For the better part of a century, the economics of management consulting have rested on a beautiful fiction: that the value of advice can be measured in time. An analyst’s hours, a partner’s days, a team’s weeks on site — these were the denominator around which entire firms were built, pyramids of talent whose profitability depended on billing more hours than competitors at rates clients would reluctantly accept. The fiction held because nobody had a better alternative.

Artificial intelligence has now supplied one.

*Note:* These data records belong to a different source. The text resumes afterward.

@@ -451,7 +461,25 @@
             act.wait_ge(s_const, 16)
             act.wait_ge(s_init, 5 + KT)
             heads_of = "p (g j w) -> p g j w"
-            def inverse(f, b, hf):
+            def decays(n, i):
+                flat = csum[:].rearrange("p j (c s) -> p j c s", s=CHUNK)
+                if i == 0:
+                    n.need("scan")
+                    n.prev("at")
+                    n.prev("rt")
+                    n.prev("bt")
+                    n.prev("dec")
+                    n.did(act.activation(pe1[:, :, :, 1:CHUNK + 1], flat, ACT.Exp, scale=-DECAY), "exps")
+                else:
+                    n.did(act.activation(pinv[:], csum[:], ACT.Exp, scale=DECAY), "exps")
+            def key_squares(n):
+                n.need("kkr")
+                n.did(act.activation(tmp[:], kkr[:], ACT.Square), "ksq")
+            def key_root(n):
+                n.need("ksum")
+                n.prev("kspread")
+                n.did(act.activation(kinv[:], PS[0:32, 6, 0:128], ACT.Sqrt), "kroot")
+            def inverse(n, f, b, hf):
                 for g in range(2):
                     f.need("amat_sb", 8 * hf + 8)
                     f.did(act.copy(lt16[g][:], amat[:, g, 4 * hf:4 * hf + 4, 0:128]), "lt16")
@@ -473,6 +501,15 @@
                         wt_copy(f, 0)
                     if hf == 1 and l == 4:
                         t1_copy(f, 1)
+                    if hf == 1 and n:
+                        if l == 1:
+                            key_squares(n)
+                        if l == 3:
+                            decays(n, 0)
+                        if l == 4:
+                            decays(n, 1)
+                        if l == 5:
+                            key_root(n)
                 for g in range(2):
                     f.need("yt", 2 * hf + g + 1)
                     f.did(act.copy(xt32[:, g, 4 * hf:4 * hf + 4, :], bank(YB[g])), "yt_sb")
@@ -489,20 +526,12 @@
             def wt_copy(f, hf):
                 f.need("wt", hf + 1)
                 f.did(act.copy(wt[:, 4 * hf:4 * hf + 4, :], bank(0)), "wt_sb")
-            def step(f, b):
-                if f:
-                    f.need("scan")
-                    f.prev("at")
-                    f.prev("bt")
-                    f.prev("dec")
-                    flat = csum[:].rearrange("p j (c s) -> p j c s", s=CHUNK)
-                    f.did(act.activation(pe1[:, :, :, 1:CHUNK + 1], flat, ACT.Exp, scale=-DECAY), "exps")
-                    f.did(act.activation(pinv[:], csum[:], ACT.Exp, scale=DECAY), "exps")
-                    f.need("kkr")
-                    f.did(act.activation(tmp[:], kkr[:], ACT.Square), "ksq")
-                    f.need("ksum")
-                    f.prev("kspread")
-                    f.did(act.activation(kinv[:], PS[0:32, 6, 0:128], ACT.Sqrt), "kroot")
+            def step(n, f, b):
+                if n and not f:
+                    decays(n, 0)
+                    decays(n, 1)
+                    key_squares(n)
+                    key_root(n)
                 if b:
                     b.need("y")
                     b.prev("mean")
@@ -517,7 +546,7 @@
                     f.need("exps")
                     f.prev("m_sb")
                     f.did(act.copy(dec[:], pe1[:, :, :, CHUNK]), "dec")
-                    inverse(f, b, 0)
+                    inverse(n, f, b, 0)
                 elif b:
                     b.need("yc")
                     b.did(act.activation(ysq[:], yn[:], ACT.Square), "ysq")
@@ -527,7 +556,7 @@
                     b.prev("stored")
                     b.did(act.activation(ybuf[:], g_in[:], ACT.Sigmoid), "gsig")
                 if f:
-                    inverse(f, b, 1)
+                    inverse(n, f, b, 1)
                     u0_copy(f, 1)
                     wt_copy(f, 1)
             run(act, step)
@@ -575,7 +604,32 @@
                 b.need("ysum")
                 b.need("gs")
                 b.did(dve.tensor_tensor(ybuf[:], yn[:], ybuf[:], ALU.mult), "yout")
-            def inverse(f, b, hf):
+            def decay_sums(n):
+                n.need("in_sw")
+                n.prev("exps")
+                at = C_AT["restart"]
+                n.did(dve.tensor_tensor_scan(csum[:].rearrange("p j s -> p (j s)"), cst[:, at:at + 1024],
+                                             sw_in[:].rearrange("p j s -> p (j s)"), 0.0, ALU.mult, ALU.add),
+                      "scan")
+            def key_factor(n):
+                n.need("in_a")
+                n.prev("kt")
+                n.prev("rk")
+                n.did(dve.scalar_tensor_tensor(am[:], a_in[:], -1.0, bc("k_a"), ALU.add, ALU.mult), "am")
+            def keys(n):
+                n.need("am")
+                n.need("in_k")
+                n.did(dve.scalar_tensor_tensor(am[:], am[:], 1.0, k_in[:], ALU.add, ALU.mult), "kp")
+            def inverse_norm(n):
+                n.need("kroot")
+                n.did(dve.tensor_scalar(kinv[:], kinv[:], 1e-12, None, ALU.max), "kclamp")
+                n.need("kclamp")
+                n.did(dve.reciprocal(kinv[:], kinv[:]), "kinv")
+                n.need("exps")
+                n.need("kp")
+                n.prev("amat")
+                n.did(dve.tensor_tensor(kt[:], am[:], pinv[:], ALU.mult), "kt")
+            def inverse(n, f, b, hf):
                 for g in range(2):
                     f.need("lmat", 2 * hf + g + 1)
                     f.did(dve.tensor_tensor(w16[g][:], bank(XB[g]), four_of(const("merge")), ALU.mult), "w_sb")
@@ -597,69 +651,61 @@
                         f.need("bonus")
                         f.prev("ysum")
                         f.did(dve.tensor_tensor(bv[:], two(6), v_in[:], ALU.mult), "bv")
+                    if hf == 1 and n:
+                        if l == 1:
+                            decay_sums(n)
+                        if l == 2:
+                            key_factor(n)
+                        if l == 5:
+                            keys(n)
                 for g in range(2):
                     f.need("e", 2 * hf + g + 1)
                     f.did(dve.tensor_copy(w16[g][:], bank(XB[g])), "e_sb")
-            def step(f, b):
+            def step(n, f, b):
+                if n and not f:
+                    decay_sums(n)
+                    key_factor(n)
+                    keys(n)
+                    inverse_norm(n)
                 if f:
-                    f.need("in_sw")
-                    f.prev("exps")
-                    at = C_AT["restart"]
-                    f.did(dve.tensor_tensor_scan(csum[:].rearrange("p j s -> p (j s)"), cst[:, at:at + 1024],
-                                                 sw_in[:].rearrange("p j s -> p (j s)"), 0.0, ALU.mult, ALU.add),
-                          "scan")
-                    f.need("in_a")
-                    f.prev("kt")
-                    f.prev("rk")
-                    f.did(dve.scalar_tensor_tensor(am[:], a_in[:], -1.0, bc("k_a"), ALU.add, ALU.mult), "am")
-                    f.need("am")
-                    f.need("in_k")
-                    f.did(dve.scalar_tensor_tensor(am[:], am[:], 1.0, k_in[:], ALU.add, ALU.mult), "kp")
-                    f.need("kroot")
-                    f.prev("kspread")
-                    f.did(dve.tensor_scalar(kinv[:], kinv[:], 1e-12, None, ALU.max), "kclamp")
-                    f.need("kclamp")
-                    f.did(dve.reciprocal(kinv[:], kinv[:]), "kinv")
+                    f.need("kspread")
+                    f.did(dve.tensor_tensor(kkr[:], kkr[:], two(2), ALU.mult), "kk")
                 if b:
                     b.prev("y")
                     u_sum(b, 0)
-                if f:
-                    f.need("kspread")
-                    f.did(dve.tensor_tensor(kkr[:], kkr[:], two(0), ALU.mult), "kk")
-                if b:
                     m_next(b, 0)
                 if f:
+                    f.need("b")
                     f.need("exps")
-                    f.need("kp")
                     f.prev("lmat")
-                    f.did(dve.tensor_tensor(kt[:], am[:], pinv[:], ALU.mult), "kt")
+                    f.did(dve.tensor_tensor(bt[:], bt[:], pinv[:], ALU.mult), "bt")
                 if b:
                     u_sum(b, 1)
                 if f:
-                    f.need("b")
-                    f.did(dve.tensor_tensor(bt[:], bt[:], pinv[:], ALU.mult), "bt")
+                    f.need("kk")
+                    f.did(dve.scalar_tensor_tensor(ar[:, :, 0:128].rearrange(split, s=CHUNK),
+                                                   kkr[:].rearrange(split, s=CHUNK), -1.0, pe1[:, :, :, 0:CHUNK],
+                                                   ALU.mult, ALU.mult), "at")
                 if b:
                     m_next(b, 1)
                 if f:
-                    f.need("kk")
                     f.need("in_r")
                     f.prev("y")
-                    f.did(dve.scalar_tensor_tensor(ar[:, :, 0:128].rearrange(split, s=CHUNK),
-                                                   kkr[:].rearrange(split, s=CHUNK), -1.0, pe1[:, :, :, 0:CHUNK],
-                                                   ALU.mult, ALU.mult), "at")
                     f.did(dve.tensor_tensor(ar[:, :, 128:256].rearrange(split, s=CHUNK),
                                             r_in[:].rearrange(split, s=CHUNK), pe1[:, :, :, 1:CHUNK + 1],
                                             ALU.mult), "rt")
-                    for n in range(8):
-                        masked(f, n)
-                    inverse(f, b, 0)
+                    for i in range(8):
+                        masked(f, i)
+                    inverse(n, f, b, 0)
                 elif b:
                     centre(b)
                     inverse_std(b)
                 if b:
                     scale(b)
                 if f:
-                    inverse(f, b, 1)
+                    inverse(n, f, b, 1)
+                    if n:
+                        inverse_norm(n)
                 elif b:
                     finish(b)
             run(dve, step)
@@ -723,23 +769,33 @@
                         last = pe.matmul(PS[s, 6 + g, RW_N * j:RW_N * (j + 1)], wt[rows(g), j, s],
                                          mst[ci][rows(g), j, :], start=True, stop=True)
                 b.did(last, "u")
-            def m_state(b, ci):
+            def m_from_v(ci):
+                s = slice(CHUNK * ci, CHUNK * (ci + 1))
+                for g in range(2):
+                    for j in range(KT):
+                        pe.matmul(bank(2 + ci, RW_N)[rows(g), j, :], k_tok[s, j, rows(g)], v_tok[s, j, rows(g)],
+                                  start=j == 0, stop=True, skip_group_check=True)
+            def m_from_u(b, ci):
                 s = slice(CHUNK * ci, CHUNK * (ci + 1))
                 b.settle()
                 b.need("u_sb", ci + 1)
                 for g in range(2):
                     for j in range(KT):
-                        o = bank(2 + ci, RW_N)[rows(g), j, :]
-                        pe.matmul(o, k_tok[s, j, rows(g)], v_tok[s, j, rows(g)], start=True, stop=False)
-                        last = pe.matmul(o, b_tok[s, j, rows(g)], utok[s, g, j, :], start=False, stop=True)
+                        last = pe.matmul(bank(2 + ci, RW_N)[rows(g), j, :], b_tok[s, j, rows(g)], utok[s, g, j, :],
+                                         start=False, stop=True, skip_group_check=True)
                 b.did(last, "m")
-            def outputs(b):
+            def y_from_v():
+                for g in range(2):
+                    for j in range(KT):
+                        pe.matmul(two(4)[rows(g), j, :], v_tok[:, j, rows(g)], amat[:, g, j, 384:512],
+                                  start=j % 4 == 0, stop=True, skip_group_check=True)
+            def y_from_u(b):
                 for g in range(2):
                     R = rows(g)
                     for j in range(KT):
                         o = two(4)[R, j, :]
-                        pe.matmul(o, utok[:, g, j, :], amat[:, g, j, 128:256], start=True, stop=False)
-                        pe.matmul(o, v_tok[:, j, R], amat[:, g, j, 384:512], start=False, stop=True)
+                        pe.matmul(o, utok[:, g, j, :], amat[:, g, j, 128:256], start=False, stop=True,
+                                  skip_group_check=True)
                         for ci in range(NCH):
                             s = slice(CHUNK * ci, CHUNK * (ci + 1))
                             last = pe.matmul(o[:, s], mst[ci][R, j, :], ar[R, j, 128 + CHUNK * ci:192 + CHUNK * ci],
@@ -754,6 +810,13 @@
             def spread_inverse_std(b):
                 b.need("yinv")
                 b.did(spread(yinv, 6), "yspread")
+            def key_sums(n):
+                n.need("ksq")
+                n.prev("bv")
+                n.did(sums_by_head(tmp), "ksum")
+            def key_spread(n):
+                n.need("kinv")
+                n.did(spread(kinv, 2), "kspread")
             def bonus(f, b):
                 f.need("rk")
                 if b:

The pressure is visible in the numbers, in restructured partner pay, and in the quiet desperation with which firms like McKinsey, BCG, and Bain are repositioning themselves not as advisers but as delivery partners. The consultancy industry’s pricing model — the bedrock of a $700 billion global market — is cracking. The question is not whether it will change. It already is. The question is who benefits.

A familiar disruption, an unfamiliar pace

The consulting industry has survived disruptions before. Offshoring squeezed margins in the 2000s. The post-2008 austerity wave hammered public-sector mandates. The pandemic briefly collapsed travel-dependent engagement models. Each time, the billable-hour survived, battered but intact.

This time is structurally different. What AI is compressing is not demand for advice — that remains robust — but the labour input required to produce it. The Management Consultancies Association’s January 2026 member survey found that 77% of UK consulting firms have already integrated AI into their systems, with 76% deploying it specifically for research tasks and 68% having increased automation of core workflows. Meanwhile, the global AI consulting and support services market, valued at $14 billion in 2024, is forecast to expand at a compound annual growth rate of 31.6% to reach $72.8 billion by 2030 — a trajectory that reflects how thoroughly the tools are reshaping both supply and demand.

When AI compresses the time required to produce work, hourly billing stops being a proxy for value. It becomes a liability.

The AI consulting pricing model is already shifting — and McKinsey is leading it

In November 2025, Michael Birshan, McKinsey’s managing partner for the UK, Ireland, and Israel, made an admission that would have been unthinkable five years ago. Speaking at a media briefing in London, Birshan told reporters that clients were no longer arriving with a scope and asking for a fee. Instead, they were arriving with an outcome they wanted to reach and expecting the fee to be contingent on McKinsey’s ability to deliver it. “We’re doing more performance-based arrangements with our clients,” he said. About a quarter of McKinsey’s global fees now flow from this outcomes-based pricing model.

That 25% figure is both significant and revealing — significant because it marks a genuine departure from decades of billable-hour orthodoxy, revealing because it shows that three quarters of McKinsey’s revenue remains anchored to the old model. The transition is real. It is not complete.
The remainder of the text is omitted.